Tax proposals meet mixed reaction
It was always going to be a big ask from chancellor of the exchequer Rishi Sunak, trying to make a huge deal about Tax Day exactly a year to the day after most of the UK entered its most demanding lockdown of the pandemic but a mixed response greeted the measures aired for discussion.
National Chairman of the Federation of Small Businesses (FSB), Mike Cherry, welcomed the Chancellor’s recommendations. “The Government is right to take a long-term, consultative approach to tax change. Snap decisions after such a difficult year would have hampered our economic recovery,” he said.
“We need a tax system that works for small firms, companies and sole traders alike as they endeavour to secure our economic recovery.

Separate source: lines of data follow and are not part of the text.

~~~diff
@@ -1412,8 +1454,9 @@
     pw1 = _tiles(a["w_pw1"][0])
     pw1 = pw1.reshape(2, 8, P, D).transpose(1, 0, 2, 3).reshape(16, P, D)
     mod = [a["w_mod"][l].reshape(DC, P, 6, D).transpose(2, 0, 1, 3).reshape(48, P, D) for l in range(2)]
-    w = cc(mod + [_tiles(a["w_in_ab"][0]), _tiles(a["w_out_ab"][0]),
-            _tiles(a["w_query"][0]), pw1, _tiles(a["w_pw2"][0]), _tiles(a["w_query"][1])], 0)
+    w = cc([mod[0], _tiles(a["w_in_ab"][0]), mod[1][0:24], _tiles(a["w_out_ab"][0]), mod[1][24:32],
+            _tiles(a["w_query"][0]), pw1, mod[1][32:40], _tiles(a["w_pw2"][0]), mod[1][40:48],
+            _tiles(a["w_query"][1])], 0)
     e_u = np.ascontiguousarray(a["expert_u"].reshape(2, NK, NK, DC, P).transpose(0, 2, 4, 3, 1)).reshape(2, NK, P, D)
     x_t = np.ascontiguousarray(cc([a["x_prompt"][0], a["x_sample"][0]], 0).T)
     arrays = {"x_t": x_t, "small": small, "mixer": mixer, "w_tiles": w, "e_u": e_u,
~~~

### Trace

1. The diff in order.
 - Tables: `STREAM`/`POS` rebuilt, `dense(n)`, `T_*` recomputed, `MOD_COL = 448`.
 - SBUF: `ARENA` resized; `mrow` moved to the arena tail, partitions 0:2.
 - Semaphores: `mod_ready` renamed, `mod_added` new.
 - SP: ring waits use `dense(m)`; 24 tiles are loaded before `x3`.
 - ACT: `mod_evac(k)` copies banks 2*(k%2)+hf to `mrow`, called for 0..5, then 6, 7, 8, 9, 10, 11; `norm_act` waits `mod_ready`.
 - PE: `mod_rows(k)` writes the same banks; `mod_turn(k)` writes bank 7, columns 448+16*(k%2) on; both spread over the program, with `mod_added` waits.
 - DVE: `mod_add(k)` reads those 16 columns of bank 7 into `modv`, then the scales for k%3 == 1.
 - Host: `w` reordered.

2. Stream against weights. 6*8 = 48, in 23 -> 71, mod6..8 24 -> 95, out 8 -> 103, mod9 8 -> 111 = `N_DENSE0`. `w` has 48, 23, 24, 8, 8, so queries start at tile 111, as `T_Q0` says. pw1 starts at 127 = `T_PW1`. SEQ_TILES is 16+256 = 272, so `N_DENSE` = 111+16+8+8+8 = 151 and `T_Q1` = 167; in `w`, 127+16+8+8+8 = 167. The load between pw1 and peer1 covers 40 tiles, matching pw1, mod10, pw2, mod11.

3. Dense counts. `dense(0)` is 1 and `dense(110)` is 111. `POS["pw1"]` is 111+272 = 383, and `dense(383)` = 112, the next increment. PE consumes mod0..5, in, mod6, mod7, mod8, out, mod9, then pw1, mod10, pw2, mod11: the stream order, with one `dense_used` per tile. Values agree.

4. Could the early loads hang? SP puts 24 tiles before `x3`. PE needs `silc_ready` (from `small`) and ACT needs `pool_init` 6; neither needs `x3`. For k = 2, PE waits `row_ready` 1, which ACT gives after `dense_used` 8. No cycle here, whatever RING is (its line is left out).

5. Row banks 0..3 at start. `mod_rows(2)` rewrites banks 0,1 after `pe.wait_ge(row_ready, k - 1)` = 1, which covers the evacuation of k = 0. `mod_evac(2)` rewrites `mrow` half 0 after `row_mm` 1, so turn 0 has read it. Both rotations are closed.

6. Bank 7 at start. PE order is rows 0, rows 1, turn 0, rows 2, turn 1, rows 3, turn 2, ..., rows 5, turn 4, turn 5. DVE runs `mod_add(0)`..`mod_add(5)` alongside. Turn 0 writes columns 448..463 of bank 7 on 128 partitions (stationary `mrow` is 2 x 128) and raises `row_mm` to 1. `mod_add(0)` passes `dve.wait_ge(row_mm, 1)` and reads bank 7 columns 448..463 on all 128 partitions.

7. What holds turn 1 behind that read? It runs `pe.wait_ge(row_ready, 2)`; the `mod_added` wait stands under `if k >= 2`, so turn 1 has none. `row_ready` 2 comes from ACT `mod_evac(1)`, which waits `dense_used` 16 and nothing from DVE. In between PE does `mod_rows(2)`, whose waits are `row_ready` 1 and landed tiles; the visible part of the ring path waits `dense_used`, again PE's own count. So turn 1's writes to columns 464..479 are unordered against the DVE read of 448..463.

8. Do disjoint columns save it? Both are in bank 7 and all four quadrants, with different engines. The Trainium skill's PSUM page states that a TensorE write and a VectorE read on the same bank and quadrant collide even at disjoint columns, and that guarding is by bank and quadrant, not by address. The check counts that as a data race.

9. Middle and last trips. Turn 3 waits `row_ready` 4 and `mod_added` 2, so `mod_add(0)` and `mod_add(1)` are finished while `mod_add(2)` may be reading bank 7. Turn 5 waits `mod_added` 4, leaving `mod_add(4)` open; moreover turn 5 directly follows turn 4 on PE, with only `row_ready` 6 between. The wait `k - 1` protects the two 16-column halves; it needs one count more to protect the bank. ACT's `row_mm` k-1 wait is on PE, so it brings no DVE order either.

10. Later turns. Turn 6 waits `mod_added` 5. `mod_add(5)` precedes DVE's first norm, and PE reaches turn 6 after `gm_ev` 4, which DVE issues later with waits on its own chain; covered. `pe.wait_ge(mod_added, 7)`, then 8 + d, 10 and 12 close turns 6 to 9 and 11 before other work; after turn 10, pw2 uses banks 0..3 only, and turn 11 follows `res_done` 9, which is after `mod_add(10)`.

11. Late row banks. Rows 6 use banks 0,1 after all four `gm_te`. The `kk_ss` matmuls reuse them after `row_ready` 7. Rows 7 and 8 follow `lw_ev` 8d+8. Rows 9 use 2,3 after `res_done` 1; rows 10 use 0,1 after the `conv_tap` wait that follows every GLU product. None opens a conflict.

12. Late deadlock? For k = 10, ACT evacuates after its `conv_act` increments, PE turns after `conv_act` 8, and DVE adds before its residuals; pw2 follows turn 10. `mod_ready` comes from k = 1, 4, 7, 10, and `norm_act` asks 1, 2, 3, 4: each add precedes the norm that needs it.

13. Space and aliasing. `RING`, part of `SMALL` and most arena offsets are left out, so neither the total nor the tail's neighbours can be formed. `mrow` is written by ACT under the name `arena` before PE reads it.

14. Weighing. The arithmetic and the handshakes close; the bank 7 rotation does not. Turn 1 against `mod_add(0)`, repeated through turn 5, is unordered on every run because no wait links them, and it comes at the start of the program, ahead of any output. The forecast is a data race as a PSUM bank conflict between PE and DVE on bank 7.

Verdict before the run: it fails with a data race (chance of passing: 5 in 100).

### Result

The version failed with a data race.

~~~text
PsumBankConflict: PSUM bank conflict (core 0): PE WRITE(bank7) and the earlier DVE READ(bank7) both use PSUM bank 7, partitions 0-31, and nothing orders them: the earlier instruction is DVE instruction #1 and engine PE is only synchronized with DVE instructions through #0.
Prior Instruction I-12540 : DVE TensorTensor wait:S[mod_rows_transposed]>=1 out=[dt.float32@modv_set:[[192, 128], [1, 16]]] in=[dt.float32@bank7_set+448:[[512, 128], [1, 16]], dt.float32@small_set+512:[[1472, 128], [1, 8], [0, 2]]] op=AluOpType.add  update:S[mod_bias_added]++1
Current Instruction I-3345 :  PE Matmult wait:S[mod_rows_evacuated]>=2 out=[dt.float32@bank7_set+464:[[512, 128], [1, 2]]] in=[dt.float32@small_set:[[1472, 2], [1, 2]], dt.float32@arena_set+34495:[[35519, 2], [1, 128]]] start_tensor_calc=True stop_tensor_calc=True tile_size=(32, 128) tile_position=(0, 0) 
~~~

The government rightly highlights the challenge of establishing more regular collections in the context of a late payment crisis that costs our economy billions and destroys thousands of firms every year.
Cherry highlighted the pressure that more frequent tax payments could place on small businesses.
“On the upside, quarterly or monthly payments can make it easier to stay on top of finances, plan and keep debt manageable,” Cherry said.
“On the downside, more regular payments to HMRC could leave small firms and sole traders in the lurch when times are tough.
Looking at the HMRC proposal to take payments on direct debit, much like household utility companies, Cherry flagged up a potential problem in creating a cash surplus.
“It’s interesting to see the paper float a system based on consumer direct debits for utility bills, an approach which has caused many to deposit far more cash with their providers than they had ever intended,” he said.
“Transposing that model to the business world risks a similar build-up of cash in HMRC accounts – cash which should be out there in the economy, spurring investment, job creation and growth.”
Meanwhile, Andy Chamberlain, director of policy at the Association of Independent Professionals and the Self-Employed (IPSE), had concerns about the approach to freelancer taxation being caught up in a wider HMRC “clamp down”.
“While this proposal is apparently focused on freelancers’ tax experience, it is also clear that it is at least in part to clamp down on tax avoidance,” he said.
“And, between this and the soon to-be introduced off-payroll working reforms – which are having a disastrous impact on parts of the sector – as well as patchy support during the pandemic, it is hard to escape the conclusion that the government in general regards the self-employed with suspicion.”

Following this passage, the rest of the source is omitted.